We are often asked by volume email senders just why we urge people to use confirmed opt-in (or “double opt-in”) whenever possible. After all, they know that they are being ethical and only adding to their mailing lists people whom they believe really want their mailings.
Why should they have to go through the added “hassle” of using confirmed opt-in? Why should they put their recipients through that hassle? (Yes, some senders have actually convinced themselves that users would rather be put on a mailing list without their permission than have to go through the “hassle” of clicking on a link to confirm their interest.)
It makes sense that squeaky clean, legitimate email senders would wonder about this. If you are keeping meticulous records of the date, time, and location that someone requested to be on your mailing list – if you are even recording the IP address from which the request originates – why should you go that extra step, and require confirmation?
It’s the only way to prove your innocence to a claim that you spammed someone – it’s the only way to prove it to the ISPs and spam filters who will have to look at your word versus the the word of their own user who claimed that you spammed them.
Example #1: Let’s say that this morning I go to some random site, and sign your email address up for all 43 of their newsletters. Your inbox gets flooded, and you complain that they are spamming you. They produce records showing that on July 30, 2009, ‘you’ signed up for those newsletters from IP address 220.127.116.11. Only, of course, you didn’t. And if they had required confirmation, the situation would never have happened.

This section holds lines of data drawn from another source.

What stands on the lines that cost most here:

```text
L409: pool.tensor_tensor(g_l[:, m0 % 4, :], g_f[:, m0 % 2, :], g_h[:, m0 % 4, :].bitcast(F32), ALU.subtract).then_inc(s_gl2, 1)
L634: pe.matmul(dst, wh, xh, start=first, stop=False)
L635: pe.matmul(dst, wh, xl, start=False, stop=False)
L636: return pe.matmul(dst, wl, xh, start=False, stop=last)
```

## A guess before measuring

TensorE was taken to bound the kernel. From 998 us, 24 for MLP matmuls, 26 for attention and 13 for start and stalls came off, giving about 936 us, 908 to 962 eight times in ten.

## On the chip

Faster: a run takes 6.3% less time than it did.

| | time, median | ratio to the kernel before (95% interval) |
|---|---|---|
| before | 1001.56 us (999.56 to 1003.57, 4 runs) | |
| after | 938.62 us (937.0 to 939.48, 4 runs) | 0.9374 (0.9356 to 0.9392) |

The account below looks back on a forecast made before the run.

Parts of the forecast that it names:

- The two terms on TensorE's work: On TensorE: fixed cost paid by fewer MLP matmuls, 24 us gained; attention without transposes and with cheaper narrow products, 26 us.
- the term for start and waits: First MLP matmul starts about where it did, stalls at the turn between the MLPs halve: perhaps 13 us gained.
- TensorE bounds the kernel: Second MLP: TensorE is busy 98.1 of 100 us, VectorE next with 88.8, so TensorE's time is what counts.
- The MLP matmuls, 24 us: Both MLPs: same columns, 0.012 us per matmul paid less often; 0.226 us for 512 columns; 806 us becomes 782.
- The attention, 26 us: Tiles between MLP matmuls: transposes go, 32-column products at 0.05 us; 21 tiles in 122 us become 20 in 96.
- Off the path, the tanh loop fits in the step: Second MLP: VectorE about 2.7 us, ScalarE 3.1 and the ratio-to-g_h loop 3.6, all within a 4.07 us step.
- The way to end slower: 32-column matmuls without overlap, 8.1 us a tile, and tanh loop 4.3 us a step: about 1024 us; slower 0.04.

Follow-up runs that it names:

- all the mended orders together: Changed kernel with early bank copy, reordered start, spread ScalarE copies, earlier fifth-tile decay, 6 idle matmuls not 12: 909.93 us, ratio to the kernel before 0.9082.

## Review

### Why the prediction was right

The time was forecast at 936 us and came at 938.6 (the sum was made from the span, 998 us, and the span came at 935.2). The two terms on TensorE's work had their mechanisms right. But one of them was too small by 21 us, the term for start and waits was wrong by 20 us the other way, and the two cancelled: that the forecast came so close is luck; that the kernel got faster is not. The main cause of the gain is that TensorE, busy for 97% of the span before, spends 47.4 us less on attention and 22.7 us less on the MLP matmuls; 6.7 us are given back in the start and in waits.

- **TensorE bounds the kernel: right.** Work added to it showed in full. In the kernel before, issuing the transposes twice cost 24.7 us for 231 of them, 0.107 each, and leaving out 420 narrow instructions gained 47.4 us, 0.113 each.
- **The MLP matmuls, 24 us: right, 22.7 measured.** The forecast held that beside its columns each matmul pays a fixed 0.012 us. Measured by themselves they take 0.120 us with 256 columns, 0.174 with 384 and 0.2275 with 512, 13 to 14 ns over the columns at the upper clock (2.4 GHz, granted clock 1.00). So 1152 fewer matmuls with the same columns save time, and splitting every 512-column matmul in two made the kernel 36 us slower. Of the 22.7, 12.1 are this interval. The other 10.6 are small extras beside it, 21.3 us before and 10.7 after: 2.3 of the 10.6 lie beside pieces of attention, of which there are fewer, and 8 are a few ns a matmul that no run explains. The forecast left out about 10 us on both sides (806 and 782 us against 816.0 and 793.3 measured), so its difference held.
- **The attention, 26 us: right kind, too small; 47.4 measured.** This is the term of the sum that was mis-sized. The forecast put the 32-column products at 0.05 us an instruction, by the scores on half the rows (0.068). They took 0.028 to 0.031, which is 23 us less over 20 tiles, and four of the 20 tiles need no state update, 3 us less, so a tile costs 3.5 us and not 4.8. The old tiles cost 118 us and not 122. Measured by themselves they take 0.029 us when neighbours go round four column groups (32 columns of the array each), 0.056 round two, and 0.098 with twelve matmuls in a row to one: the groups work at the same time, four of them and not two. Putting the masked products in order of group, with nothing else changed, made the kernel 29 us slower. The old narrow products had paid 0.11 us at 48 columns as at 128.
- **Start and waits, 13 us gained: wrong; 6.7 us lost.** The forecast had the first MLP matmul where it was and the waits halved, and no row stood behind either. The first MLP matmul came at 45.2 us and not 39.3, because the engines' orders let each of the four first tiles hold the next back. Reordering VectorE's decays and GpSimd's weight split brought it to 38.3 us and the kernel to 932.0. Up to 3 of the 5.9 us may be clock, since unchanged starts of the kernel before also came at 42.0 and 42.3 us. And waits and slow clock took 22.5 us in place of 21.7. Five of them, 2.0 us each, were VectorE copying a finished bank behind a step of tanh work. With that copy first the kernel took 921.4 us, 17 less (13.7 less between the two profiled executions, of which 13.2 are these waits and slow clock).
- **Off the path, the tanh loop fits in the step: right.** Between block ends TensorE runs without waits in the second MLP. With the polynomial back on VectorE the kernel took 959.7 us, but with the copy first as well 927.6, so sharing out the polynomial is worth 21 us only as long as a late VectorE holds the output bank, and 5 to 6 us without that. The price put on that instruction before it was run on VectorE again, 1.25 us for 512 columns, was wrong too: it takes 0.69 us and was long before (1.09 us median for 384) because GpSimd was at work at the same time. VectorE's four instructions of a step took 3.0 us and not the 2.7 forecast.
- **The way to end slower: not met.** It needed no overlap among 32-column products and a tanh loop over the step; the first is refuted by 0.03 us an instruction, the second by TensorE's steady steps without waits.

Example #2: Someone who has it in for John Doe goes to your web site and signs John Doe up for all of your newsletters. John Doe complains to your ISP, to their ISP, and to SpamCop. Now you are trying to prove that John Doe really signed up. Only you can’t prove it, and so your ISP, his ISP, and SpamCop now have you on their radar as, at best, someone whose system can be abused to cause someone else to be spammed – at worst, someone who is intentionally spamming and lying about the opt-in information (single opt-in info can be easily spoofed – whereas it’s basically impossible to spoof a confirmation that required someone at the target email address to respond to something that was emailed to that address, such as following a link or replying to an email).
Example #3: Someone who has it in for you goes to your site and signs up an anti-spammer, or someone who runs an ISP or spam filter blacklist, for one or more of your newsletters. The anti-spammer/ISP person knows darned well they didn’t sign up for your newsletter – you are spamming them – and you get blacklisted. And you can’t get unblacklisted because in fact you are spamming them – you’ve been set up (yes, this really happens).
These are but three examples – real life examples – of how not using confirmed opt-in can cause you serious problems.
So, do you have to use confirmed opt-in?
Only if you want to be sure that your email gets through.